### INSTRUCTIONS FOR THE TASK
What you return must match the records exactly, line for line.
[RECORD SET — start]
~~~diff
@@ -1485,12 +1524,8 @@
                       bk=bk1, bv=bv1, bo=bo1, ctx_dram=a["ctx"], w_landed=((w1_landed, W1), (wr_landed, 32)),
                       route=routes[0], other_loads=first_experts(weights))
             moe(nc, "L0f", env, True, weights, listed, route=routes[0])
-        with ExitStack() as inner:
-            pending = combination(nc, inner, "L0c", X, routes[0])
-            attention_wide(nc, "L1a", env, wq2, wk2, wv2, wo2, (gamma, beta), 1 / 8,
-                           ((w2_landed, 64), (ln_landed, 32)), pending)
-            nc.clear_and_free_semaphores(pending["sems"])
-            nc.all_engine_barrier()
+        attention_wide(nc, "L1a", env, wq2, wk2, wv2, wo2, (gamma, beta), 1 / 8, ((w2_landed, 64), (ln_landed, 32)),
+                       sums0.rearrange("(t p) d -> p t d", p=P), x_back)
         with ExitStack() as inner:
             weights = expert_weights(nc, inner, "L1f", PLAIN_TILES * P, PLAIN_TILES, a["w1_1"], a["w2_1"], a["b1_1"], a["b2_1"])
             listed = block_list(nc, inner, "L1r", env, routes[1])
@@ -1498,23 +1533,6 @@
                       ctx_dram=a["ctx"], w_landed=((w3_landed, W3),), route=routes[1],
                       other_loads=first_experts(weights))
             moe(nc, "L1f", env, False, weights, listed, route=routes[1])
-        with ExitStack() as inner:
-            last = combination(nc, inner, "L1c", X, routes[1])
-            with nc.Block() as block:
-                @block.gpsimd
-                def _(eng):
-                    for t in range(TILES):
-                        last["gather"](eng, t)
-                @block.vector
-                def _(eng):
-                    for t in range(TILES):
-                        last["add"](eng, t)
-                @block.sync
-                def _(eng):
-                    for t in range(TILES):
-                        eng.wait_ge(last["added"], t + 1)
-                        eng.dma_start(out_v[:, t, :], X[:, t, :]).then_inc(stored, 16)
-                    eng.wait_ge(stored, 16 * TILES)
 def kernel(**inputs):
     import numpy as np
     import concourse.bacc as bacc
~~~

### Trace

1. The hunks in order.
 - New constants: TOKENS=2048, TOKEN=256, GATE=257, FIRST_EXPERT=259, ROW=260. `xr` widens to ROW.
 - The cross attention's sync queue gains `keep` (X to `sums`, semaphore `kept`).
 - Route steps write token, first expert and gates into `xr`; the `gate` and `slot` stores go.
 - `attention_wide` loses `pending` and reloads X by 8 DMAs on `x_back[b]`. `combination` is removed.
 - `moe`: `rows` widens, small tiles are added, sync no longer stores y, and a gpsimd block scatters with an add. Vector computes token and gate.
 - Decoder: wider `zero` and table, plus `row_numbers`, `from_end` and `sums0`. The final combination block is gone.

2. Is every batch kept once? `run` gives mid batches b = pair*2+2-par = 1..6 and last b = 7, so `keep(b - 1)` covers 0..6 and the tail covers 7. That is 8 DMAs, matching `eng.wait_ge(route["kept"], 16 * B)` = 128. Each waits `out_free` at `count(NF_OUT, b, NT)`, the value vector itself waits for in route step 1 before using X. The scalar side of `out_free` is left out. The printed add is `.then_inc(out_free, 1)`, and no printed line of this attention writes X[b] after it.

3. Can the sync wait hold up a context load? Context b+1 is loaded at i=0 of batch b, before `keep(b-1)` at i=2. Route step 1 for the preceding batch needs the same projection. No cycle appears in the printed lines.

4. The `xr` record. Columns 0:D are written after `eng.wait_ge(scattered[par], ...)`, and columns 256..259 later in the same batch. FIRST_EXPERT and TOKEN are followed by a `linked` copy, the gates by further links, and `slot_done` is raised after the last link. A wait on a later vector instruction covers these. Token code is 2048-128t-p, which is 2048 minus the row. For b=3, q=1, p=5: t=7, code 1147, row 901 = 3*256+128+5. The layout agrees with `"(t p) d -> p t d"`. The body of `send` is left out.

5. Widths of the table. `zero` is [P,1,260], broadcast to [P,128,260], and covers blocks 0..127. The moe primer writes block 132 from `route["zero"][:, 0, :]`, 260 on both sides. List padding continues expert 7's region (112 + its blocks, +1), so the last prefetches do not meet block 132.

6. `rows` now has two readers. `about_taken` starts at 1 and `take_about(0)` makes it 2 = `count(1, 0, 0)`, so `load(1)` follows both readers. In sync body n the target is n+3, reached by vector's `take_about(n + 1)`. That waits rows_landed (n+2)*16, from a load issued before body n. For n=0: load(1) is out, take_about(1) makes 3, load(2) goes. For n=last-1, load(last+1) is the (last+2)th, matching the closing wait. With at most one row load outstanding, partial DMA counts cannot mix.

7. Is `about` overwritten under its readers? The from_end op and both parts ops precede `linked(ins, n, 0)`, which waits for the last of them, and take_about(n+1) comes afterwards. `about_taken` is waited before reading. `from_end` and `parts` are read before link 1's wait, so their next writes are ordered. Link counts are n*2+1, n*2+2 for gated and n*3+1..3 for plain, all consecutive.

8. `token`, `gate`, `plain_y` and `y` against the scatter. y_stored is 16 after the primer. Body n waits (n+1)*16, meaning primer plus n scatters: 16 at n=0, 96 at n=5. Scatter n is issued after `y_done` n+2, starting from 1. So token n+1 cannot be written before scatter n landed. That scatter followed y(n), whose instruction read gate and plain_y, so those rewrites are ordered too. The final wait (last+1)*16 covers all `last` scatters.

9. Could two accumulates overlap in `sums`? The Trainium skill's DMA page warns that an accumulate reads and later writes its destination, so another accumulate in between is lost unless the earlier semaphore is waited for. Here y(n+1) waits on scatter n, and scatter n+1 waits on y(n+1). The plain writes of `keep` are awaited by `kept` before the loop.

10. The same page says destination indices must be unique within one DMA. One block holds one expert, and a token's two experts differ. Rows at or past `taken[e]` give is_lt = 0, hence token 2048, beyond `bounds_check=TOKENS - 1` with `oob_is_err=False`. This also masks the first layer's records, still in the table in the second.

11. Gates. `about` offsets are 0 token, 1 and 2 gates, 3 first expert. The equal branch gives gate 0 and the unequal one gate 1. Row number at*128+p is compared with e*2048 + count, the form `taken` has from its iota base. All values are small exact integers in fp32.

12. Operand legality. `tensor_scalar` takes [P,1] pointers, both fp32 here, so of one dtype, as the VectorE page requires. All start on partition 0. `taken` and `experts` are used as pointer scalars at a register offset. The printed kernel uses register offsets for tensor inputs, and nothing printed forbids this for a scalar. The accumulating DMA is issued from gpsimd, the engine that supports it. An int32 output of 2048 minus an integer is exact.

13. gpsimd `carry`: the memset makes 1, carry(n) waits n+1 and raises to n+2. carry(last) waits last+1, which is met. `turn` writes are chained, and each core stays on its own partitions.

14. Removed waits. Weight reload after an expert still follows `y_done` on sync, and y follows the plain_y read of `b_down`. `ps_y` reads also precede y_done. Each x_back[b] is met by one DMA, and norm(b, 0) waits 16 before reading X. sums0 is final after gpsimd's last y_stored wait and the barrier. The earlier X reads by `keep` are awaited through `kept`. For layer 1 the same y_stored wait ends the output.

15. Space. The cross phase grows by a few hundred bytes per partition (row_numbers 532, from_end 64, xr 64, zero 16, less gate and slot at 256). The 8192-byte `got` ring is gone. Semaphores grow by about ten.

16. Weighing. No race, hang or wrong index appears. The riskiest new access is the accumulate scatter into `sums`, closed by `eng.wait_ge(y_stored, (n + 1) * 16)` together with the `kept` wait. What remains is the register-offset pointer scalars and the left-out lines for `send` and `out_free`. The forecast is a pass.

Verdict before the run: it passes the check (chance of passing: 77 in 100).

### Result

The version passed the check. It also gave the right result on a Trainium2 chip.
[RECORD SET — finish]
### ANSWER
~~~diff
@@ -1485,12 +1524,8 @@
                       bk=bk1, bv=bv1, bo=bo1, ctx_dram=a["ctx"], w_landed=((w1_landed, W1), (wr_landed, 32)),
                       route=routes[0], other_loads=first_experts(weights))
             moe(nc, "L0f", env, True, weights, listed, route=routes[0])
-        with ExitStack() as inner:
-            pending = combination(nc, inner, "L0c", X, routes[0])
-            attention_wide(nc, "L1a", env, wq2, wk2, wv2, wo2, (gamma, beta), 1 / 8,
-                           ((w2_landed, 64), (ln_landed, 32)), pending)
-            nc.clear_and_free_semaphores(pending["sems"])
-            nc.all_engine_barrier()
+        attention_wide(nc, "L1a", env, wq2, wk2, wv2, wo2, (gamma, beta), 1 / 8, ((w2_landed, 64), (ln_landed, 32)),
+                       sums0.rearrange("(t p) d -> p t d", p=P), x_back)
         with ExitStack() as inner:
             weights = expert_weights(nc, inner, "L1f", PLAIN_TILES * P, PLAIN_TILES, a["w1_1"], a["w2_1"], a["b1_1"], a["b2_1"])
             listed = block_list(nc, inner, "L1r", env, routes[1])
@@ -1498,23 +1533,6 @@
                       ctx_dram=a["ctx"], w_landed=((w3_landed, W3),), route=routes[1],
                       other_loads=first_experts(weights))
             moe(nc, "L1f", env, False, weights, listed, route=routes[1])
-        with ExitStack() as inner:
-            last = combination(nc, inner, "L1c", X, routes[1])
-            with nc.Block() as block:
-                @block.gpsimd
-                def _(eng):
-                    for t in range(TILES):
-                        last["gather"](eng, t)
-                @block.vector
-                def _(eng):
-                    for t in range(TILES):
-                        last["add"](eng, t)
-                @block.sync
-                def _(eng):
-                    for t in range(TILES):
-                        eng.wait_ge(last["added"], t + 1)
-                        eng.dma_start(out_v[:, t, :], X[:, t, :]).then_inc(stored, 16)
-                    eng.wait_ge(stored, 16 * TILES)
 def kernel(**inputs):
     import numpy as np
     import concourse.bacc as bacc
~~~

### Trace

1. The hunks in order.
 - New constants: TOKENS=2048, TOKEN=256, GATE=257, FIRST_EXPERT=259, ROW=260. `xr` widens to ROW.
 - The cross attention's sync queue gains `keep` (X to `sums`, semaphore `kept`).
 - Route steps write token, first expert and gates into `xr`; the `gate` and `slot` stores go.
 - `attention_wide` loses `pending` and reloads X by 8 DMAs on `x_back[b]`. `combination` is removed.
 - `moe`: `rows` widens, small tiles are added, sync no longer stores y, and a gpsimd block scatters with an add. Vector computes token and gate.
 - Decoder: wider `zero` and table, plus `row_numbers`, `from_end` and `sums0`. The final combination block is gone.

2. Is every batch kept once? `run` gives mid batches b = pair*2+2-par = 1..6 and last b = 7, so `keep(b - 1)` covers 0..6 and the tail covers 7. That is 8 DMAs, matching `eng.wait_ge(route["kept"], 16 * B)` = 128. Each waits `out_free` at `count(NF_OUT, b, NT)`, the value vector itself waits for in route step 1 before using X. The scalar side of `out_free` is left out. The printed add is `.then_inc(out_free, 1)`, and no printed line of this attention writes X[b] after it.

3. Can the sync wait hold up a context load? Context b+1 is loaded at i=0 of batch b, before `keep(b-1)` at i=2. Route step 1 for the preceding batch needs the same projection. No cycle appears in the printed lines.

4. The `xr` record. Columns 0:D are written after `eng.wait_ge(scattered[par], ...)`, and columns 256..259 later in the same batch. FIRST_EXPERT and TOKEN are followed by a `linked` copy, the gates by further links, and `slot_done` is raised after the last link. A wait on a later vector instruction covers these. Token code is 2048-128t-p, which is 2048 minus the row. For b=3, q=1, p=5: t=7, code 1147, row 901 = 3*256+128+5. The layout agrees with `"(t p) d -> p t d"`. The body of `send` is left out.

5. Widths of the table. `zero` is [P,1,260], broadcast to [P,128,260], and covers blocks 0..127. The moe primer writes block 132 from `route["zero"][:, 0, :]`, 260 on both sides. List padding continues expert 7's region (112 + its blocks, +1), so the last prefetches do not meet block 132.

6. `rows` now has two readers. `about_taken` starts at 1 and `take_about(0)` makes it 2 = `count(1, 0, 0)`, so `load(1)` follows both readers. In sync body n the target is n+3, reached by vector's `take_about(n + 1)`. That waits rows_landed (n+2)*16, from a load issued before body n. For n=0: load(1) is out, take_about(1) makes 3, load(2) goes. For n=last-1, load(last+1) is the (last+2)th, matching the closing wait. With at most one row load outstanding, partial DMA counts cannot mix.

7. Is `about` overwritten under its readers? The from_end op and both parts ops precede `linked(ins, n, 0)`, which waits for the last of them, and take_about(n+1) comes afterwards. `about_taken` is waited before reading. `from_end` and `parts` are read before link 1's wait, so their next writes are ordered. Link counts are n*2+1, n*2+2 for gated and n*3+1..3 for plain, all consecutive.

8. `token`, `gate`, `plain_y` and `y` against the scatter. y_stored is 16 after the primer. Body n waits (n+1)*16, meaning primer plus n scatters: 16 at n=0, 96 at n=5. Scatter n is issued after `y_done` n+2, starting from 1. So token n+1 cannot be written before scatter n landed. That scatter followed y(n), whose instruction read gate and plain_y, so those rewrites are ordered too. The final wait (last+1)*16 covers all `last` scatters.

9. Could two accumulates overlap in `sums`? The Trainium skill's DMA page warns that an accumulate reads and later writes its destination, so another accumulate in between is lost unless the earlier semaphore is waited for. Here y(n+1) waits on scatter n, and scatter n+1 waits on y(n+1). The plain writes of `keep` are awaited by `kept` before the loop.

10. The same page says destination indices must be unique within one DMA. One block holds one expert, and a token's two experts differ. Rows at or past `taken[e]` give is_lt = 0, hence token 2048, beyond `bounds_check=TOKENS - 1` with `oob_is_err=False`. This also masks the first layer's records, still in the table in the second.

11. Gates. `about` offsets are 0 token, 1 and 2 gates, 3 first expert. The equal branch gives gate 0 and the unequal one gate 1. Row number at*128+p is compared with e*2048 + count, the form `taken` has from its iota base. All values are small exact integers in fp32.

12. Operand legality. `tensor_scalar` takes [P,1] pointers, both fp32 here, so of one dtype, as the VectorE page requires. All start on partition 0. `taken` and `experts` are used as pointer scalars at a register offset. The printed kernel uses register offsets for tensor inputs, and nothing printed forbids this for a scalar. The accumulating DMA is issued from gpsimd, the engine that supports it. An int32 output of 2048 minus an integer is exact.

13. gpsimd `carry`: the memset makes 1, carry(n) waits n+1 and raises to n+2. carry(last) waits last+1, which is met. `turn` writes are chained, and each core stays on its own partitions.

14. Removed waits. Weight reload after an expert still follows `y_done` on sync, and y follows the plain_y read of `b_down`. `ps_y` reads also precede y_done. Each x_back[b] is met by one DMA, and norm(b, 0) waits 16 before reading X. sums0 is final after gpsimd's last y_stored wait and the barrier. The earlier X reads by `keep` are awaited through `kept`. For layer 1 the same y_stored wait ends the output.

15. Space. The cross phase grows by a few hundred bytes per partition (row_numbers 532, from_end 64, xr 64, zero 16, less gate and slot at 256). The 8192-byte `got` ring is gone. Semaphores grow by about ten.

16. Weighing. No race, hang or wrong index appears. The riskiest new access is the accumulate scatter into `sums`, closed by `eng.wait_ge(y_stored, (n + 1) * 16)` together with the `kept` wait. What remains is the register-offset pointer scalars and the left-out lines for `send` and `out_free`. The forecast is a pass.

Verdict before the run: it passes the check (chance of passing: 77 in 100).

### Result

The version passed the check. It also gave the right result on a Trainium2 chip.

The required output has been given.